CP Opinion

Friday, Nov 28, 2014

Lame Duck Congress Makes Common Sense a Dead Duck

December 21, 2010|10:11 am

There is a reason the legislative session immediately following an election is referred to as a “lame duck” session. People who are no longer accountable to the electorate make major decisions of national importance affecting everything from our gluttonous propensity for spending to our quickly eroding cultural consensus on morality.

The first use of the term “lame duck” in relation to politicians appeared in the Congressional Globe on January 14, 1863. The Globe recorded, “In no event could the Court of Claims be justly obnoxious to the charge of being a receptacle of ‘lame ducks’ or broken down politicians.” In the literal sense, a lame duck is a duck that is unable to keep up with the flock and is therefore in danger of being taken by predators. Unfortunately, the term applied to Congress makes unaccountable lawmakers the predators and the American people the ones being taken.

Looking at the actions of the lame duckers so far reveals, in general more bad than good for the American people. The great “Tax Cut Deal” of 2010 was a win for the White House and a disaster for conservatives. Notice I said it was a disaster for conservatives, not necessarily for Republicans. Extending the current tax rates is good but it was a no brainer that could and should have been punted to the next Congress. Conservatives, emboldened by their overwhelming mid-term victory, would certainly have negotiated a better deal. President Obama made far to strong a case for the necessity of extending the cuts for him to plausibly veto the cuts had they been made permanent. Republicans should have allowed the President to climb out on the fiscally conservative limb of lower taxes and then sawed it off by stopping the deal and allowing the next Congress to deal with it.

In addition to making the current tax rates permanent, the new Congress could have required the unemployment benefits be paid for and they could have killed the death tax. I am sympathetic to people who are genuinely in need but three years of benefits turns a short term solution into a long term entitlement program. Why not take the money out of money set aside for stimulus projects? After all, many democrats argued that extending the unemployment benefits will stimulate the economy by giving unemployed workers the ability to spend thereby saving jobs. Saving jobs by paying people not to work only makes sense in two places: Washington, D.C. and some dark corner of Nancy Pelosi’s mind.

The death tax is immoral and should be eliminated, not negotiated down from an insane 55% to the merely obscene 35%. Making the argument that keeping the tax at 35% is a victory because the democrats wanted 55% is like a man who cuts off his right arm and then says, “well it could have been worse; I could have cut off both arms.” Using the opportunity of a person’s death to tax the fruit of their labor yet again is nothing less than government confiscation of private property. The government has already had their bite at the apple. Taking another big bite on the occasion of one’s demise is like crashing the wake and eating the food brought for the family.

The repeal of “don’t ask, don’t tell” is predictably being hailed as a civil rights win for homosexuals.

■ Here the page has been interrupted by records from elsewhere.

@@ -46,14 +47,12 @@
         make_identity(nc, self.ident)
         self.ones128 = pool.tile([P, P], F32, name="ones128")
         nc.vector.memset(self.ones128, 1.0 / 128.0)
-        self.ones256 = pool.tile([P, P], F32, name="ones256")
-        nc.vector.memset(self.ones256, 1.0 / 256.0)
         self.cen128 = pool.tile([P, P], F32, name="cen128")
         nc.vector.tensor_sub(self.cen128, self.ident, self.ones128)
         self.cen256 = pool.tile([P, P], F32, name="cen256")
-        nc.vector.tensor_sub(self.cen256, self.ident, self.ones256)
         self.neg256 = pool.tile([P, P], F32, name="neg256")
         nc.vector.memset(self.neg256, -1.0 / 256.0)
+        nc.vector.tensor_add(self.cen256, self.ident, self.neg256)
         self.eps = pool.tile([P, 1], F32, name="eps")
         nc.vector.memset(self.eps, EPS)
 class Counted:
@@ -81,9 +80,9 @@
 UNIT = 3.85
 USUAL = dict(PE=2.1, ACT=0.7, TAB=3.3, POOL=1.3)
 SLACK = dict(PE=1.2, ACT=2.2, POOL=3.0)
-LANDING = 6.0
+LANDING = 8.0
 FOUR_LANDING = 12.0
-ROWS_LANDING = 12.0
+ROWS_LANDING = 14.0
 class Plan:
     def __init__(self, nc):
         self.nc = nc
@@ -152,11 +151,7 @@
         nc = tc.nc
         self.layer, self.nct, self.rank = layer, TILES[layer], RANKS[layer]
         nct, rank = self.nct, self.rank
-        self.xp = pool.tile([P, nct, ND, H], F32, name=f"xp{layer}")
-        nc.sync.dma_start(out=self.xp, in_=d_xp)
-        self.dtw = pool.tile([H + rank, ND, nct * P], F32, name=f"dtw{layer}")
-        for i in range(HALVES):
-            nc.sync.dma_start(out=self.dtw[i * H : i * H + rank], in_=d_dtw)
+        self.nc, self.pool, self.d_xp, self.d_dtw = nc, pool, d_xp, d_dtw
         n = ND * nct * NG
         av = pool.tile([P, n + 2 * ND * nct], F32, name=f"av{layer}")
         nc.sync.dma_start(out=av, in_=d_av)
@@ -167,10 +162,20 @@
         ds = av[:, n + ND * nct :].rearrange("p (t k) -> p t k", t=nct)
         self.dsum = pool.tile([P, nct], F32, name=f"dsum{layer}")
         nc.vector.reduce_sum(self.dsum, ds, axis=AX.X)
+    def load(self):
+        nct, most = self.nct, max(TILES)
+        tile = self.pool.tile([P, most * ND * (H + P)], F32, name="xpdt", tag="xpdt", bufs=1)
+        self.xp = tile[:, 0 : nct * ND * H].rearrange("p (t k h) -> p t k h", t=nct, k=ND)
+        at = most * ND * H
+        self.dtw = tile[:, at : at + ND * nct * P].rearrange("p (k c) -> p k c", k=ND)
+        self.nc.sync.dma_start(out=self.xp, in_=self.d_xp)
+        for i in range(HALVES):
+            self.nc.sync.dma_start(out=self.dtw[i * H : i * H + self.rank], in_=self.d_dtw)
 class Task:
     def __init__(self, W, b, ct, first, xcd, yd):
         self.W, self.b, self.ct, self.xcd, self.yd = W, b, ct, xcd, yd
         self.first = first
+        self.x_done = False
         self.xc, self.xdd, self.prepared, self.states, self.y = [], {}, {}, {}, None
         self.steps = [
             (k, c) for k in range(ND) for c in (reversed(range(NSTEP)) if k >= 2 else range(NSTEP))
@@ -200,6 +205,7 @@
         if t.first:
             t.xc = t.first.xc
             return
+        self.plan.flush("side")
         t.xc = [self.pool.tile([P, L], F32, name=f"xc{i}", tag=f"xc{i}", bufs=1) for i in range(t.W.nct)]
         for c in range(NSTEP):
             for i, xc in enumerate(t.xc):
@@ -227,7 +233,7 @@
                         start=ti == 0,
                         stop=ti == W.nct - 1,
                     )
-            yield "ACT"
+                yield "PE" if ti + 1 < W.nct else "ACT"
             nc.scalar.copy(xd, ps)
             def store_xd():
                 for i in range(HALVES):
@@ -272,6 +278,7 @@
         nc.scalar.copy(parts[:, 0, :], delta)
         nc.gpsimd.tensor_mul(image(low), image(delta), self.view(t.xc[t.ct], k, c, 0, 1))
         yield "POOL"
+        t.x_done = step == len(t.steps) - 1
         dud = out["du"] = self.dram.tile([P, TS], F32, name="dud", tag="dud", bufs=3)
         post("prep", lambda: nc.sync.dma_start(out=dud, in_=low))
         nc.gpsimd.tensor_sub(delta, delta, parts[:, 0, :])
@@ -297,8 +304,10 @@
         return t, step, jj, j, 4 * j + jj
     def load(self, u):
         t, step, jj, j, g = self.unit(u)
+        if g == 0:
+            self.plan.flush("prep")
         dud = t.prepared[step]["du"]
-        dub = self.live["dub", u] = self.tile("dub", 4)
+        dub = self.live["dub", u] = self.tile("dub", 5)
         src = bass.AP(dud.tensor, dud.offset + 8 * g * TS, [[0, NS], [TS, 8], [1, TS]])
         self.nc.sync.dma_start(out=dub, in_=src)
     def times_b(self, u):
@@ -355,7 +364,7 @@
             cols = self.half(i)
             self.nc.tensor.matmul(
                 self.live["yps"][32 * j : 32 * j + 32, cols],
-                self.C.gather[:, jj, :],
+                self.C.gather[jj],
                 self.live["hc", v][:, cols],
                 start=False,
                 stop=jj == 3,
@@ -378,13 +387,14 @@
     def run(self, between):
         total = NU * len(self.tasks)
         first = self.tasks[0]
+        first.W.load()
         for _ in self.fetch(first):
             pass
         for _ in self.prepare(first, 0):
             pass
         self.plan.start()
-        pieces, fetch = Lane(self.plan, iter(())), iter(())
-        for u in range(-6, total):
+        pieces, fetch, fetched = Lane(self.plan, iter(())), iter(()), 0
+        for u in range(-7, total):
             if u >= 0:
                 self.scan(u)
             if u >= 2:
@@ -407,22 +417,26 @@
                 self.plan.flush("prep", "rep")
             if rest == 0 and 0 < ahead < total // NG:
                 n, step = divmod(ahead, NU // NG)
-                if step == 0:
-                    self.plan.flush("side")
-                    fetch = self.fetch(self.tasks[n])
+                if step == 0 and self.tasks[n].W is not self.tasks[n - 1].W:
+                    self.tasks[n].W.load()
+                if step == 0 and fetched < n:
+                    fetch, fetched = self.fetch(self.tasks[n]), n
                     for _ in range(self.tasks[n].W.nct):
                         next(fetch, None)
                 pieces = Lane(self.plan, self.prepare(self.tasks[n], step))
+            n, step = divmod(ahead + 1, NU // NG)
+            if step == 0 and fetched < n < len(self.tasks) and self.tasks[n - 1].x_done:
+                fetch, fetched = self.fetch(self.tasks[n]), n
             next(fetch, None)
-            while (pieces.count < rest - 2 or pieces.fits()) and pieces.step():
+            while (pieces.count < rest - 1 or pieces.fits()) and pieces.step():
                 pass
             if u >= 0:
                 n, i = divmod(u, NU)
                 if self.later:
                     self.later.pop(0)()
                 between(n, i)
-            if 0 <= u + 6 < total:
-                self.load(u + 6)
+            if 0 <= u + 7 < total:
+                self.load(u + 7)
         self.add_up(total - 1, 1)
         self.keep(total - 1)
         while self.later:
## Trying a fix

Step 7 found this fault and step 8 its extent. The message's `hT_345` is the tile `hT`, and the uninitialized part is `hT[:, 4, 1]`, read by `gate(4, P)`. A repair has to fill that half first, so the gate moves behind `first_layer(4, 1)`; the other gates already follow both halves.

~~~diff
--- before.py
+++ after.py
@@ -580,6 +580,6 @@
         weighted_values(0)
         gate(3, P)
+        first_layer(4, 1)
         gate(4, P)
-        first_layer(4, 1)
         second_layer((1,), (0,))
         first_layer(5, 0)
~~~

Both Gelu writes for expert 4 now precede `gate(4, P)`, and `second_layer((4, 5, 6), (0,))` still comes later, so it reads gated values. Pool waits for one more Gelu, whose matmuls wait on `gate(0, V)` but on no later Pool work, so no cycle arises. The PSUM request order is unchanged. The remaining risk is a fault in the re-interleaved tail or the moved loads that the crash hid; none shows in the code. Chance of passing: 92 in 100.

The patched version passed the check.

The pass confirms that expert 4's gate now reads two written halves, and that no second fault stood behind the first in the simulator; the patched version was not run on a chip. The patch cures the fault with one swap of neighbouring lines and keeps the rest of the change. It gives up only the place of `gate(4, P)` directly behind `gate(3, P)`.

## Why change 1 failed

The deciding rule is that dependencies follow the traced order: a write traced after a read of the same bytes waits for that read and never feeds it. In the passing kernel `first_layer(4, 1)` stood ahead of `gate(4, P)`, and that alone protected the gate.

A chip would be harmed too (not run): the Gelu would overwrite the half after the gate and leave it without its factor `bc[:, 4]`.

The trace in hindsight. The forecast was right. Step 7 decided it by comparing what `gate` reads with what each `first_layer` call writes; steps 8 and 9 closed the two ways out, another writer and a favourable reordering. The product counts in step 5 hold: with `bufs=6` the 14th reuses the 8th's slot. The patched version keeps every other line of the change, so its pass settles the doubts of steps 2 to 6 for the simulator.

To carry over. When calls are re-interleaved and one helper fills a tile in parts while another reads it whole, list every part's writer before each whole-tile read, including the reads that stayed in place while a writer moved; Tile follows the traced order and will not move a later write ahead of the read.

Only in a culture that has become totally corrupt could sexual preference be elevated to the level of a civil right. Writing for Newsweek’s Education Site, Chip Somodevilla advances the idea that the whole debate about “gays in the military” is absurd because gays have been serving with distinction in the military for years. Somodevilla writes, “Of those who believed they had served with gays, 92 percent told the Pentagon survey that their presence had not affected the unit.” I’m sure that is true in an environment where expressing their homosexuality openly would get them booted from the barracks. It will be interesting to see what percentage of the military believes all is well after a few years of a policy that allows open homosexuality. Will the same rules that apply to heterosexuals concerning adultery and improper relationships between officers and enlisted members apply to homosexuals? How will the open expression of intimate, intensely emotional relationships affect the moral and cohesiveness of a unit? These are questions that would be unnecessary if DADT could have survived this lame duck session.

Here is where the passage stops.